Stacey developed a significant cocaine and alcohol problem. She died at the age of 32 in April 2024, nine years after she was released from prison. During her inquest, held on May 1 2025, it was said that she ‘fell in with the wrong crowd’ and took drugs and alcohol to excess ‘to cope with what happened in her earlier life’.
A statement read out in court on behalf of her mum her mum Diane, said: “At 17 she killed a man and was convicted of murder and was sentenced to spend a minimum of eight years in prison. After a campaign for her release, she appealed and was found not guilty of murder due to self-defence and was immediately released.
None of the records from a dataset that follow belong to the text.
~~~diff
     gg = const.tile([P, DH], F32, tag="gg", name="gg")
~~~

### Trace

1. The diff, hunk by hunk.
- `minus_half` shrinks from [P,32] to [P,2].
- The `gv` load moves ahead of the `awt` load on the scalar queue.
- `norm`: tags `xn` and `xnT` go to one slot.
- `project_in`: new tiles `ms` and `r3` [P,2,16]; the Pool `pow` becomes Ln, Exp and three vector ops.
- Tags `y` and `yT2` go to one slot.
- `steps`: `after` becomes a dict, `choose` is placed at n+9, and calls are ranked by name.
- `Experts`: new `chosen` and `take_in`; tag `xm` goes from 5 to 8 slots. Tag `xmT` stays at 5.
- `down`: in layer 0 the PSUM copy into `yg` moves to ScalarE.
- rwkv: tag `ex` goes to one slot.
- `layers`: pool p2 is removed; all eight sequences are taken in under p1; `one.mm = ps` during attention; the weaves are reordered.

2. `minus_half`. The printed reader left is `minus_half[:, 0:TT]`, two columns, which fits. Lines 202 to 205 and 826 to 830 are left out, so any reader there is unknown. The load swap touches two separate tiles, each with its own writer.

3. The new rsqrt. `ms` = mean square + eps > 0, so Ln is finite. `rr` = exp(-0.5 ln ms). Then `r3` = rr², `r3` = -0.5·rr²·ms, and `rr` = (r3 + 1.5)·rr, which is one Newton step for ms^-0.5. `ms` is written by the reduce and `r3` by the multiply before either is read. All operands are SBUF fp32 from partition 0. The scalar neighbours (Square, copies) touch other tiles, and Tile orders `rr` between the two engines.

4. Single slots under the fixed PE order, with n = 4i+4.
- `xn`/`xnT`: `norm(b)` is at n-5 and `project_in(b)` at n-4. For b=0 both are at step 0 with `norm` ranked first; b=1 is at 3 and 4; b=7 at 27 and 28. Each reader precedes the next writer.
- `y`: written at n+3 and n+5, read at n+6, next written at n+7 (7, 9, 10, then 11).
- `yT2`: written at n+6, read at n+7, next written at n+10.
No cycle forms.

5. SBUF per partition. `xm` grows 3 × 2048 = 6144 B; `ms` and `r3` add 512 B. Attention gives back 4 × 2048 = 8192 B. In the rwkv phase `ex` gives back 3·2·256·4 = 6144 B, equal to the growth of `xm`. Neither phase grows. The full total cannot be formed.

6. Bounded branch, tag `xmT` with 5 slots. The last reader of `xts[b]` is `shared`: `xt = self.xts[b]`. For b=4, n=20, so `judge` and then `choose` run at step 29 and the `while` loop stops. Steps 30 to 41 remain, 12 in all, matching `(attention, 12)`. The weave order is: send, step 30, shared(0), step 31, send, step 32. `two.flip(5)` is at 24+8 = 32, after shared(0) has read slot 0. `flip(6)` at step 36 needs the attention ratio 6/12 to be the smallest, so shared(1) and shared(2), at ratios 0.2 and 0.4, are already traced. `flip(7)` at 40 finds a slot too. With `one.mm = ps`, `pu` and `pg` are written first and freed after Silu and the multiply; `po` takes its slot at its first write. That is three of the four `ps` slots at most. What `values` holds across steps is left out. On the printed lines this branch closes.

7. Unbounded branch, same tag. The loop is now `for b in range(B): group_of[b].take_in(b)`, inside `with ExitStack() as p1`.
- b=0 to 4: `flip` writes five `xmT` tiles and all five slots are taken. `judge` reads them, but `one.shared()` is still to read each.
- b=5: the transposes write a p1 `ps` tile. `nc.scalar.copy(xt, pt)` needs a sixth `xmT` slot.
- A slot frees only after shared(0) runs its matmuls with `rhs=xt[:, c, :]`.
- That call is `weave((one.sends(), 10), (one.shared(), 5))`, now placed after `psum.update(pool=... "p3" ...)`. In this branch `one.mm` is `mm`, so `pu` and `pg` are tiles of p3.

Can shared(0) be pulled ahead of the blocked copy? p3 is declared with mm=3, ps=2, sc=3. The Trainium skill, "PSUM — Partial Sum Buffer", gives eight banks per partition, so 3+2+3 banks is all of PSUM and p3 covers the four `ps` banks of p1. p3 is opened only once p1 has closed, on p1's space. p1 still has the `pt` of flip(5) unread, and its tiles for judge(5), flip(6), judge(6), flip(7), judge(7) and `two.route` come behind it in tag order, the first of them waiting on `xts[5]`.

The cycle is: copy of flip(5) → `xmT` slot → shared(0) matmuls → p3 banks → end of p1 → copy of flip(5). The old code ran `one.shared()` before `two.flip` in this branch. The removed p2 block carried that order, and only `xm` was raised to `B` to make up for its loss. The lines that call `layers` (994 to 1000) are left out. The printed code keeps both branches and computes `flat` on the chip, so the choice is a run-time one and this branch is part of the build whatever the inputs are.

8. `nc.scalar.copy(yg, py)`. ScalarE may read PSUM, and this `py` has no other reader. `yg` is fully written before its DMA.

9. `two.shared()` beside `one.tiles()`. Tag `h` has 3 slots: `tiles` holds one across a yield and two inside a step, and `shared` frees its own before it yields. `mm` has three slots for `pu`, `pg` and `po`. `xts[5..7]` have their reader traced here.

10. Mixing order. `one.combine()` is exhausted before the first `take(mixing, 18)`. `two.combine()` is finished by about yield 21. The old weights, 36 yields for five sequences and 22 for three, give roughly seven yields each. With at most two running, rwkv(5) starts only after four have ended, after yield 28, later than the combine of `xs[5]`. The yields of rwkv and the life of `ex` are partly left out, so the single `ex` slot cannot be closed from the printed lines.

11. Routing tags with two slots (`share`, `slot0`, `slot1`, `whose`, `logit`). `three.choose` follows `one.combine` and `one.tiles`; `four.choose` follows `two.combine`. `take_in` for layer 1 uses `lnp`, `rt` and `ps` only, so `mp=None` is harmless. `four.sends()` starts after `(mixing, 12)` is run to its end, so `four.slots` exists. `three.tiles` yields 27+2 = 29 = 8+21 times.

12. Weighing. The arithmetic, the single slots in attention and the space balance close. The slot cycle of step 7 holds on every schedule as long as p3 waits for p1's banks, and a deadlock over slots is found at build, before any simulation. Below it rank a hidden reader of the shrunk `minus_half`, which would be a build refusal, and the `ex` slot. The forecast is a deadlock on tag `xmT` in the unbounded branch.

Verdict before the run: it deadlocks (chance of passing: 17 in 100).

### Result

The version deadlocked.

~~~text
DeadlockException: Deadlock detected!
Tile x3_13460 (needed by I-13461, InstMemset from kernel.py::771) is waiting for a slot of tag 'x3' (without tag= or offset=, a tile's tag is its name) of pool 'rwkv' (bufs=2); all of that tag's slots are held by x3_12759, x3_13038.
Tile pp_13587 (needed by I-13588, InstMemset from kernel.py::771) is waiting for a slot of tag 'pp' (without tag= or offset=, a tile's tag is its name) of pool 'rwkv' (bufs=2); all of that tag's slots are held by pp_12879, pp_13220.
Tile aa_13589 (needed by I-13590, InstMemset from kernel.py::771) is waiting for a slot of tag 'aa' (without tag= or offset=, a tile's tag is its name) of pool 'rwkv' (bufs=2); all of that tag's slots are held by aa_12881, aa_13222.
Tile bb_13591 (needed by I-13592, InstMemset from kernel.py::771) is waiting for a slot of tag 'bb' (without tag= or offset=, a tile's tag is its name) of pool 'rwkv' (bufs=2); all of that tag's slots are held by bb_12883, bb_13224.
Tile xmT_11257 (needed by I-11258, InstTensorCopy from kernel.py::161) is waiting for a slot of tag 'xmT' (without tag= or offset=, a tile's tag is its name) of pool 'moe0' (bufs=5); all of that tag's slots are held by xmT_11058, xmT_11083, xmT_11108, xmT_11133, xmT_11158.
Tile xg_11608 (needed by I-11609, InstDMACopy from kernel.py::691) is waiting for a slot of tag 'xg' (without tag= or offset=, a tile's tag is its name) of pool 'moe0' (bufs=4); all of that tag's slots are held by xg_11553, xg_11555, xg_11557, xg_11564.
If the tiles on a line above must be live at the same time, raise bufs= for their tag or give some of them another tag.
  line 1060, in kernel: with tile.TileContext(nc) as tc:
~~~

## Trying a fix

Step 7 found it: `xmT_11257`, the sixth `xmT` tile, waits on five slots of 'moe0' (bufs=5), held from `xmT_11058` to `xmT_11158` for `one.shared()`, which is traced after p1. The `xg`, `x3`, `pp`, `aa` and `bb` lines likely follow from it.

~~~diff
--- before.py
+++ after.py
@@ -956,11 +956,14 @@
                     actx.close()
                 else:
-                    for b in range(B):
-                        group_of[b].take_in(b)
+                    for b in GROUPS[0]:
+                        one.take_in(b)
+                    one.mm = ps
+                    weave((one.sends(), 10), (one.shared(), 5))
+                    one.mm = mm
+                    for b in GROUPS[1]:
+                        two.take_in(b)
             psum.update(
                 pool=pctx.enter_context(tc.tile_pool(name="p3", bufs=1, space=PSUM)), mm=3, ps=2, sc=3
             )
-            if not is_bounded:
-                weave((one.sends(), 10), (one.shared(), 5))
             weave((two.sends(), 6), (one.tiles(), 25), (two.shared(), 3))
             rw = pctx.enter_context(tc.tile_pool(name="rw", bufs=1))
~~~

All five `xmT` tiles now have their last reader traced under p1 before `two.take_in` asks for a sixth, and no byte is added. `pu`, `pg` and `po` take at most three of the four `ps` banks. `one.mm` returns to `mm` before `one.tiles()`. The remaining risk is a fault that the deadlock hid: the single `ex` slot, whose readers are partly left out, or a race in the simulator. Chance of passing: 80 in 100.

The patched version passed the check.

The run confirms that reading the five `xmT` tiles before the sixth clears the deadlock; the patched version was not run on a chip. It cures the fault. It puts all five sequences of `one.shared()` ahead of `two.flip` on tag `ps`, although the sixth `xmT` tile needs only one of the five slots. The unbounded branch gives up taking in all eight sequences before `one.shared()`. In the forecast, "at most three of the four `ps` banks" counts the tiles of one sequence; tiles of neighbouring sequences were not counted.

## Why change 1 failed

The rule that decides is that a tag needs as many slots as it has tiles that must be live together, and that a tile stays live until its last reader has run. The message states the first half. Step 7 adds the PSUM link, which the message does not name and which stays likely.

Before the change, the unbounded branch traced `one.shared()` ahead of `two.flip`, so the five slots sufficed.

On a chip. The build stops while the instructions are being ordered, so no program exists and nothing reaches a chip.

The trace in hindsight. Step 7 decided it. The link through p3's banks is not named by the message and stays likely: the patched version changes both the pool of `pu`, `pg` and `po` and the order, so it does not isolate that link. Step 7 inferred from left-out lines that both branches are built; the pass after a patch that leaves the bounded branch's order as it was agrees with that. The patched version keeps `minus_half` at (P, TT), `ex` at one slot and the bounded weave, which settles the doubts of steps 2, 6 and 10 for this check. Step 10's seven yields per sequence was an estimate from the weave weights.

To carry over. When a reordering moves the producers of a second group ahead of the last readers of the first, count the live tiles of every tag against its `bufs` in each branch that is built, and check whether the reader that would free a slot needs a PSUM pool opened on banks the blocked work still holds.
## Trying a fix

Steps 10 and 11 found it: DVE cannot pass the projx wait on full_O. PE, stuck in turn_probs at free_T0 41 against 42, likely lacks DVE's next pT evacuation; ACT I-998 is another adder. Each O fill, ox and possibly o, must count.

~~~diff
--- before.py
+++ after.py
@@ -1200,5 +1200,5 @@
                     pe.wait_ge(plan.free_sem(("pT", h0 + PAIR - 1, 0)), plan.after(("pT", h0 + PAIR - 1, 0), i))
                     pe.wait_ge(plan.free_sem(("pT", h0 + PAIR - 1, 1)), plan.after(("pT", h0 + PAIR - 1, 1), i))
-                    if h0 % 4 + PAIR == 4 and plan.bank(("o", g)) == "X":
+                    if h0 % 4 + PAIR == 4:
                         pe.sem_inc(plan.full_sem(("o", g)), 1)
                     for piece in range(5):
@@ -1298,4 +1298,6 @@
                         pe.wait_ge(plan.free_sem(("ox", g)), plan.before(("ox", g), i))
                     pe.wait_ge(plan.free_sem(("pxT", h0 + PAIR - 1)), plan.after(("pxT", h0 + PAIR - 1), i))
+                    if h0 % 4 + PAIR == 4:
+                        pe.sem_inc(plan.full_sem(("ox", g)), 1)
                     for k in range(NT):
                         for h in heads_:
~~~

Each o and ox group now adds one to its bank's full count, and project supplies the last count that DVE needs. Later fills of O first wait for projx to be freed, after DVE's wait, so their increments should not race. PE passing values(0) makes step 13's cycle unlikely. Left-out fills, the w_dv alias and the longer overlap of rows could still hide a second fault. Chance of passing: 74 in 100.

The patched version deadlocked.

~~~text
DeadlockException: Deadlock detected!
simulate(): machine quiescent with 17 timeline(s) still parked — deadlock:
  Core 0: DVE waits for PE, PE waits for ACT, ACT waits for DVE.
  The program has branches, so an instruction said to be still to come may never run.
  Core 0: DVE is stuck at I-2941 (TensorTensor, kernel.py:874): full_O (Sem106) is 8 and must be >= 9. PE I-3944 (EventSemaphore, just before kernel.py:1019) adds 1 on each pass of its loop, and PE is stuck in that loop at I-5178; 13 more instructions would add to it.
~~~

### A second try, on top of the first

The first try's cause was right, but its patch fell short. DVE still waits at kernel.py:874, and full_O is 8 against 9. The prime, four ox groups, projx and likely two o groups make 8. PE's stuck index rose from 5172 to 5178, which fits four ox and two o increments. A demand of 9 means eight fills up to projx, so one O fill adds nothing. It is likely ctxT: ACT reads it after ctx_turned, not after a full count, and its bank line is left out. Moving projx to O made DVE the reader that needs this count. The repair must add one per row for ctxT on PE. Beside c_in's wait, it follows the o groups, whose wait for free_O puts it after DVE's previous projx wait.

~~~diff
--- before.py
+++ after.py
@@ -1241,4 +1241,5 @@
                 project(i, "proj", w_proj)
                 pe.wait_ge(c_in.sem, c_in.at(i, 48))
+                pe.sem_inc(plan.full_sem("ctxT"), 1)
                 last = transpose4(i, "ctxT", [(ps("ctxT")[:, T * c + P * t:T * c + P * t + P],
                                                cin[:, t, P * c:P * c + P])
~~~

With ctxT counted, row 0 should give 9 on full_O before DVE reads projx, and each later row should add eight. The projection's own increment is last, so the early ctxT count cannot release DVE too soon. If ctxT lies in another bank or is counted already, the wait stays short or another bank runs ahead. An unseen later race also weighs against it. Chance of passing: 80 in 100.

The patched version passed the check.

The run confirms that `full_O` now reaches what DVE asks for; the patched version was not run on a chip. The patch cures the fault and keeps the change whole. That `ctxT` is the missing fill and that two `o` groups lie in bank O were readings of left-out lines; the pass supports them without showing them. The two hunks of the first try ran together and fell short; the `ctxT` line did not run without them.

“She had spent five years in prison and she didn’t cope well after her release and turned to a life of prostitution, self-harm, drugs and alcohol. She suffered from bulimia too.”
Her inquest heard that in the years leading up to her death, Ms Hyde was admitted to hospital 11 times, including when she suffered two cardiac arrests. Her cause of death was recorded as bulimia nervosa.
Speaking ahead of the documentary, Harriet Wistrich, CEO of Centre for Women’s Justice, stated: “Miscarriages of justice are commonly understood to be cases where the wrong person was prosecuted and convicted of an offence, sometimes serving many years in prison for a crime they did not commit – like the recent case of Andrew Malkinson, who served seventeen years for a rape he did not commit.
“However, many women are convicted of the murder of their partner where, like Stacey, they accept their actions caused the death but maintain that they were not guilty of murder, either because they acted in self-defence or because they were only partially culpable due to significant mitigating circumstances and should have been convicted of manslaughter, not murder.
“CWJ is currently reviewing over 30 cases where women were convicted of the murder of their abusive partner or of a man who attacked them. We are helping women appeal where possible and making detailed submissions to the Law Commission’s consultation on homicide, arguing that women suffer systemic sex discrimination within the criminal justice system because they are judged according to laws designed for men.
“The law is not fit for purpose when it fails to properly take into account domestic abuse and the structural inequality between men and women.”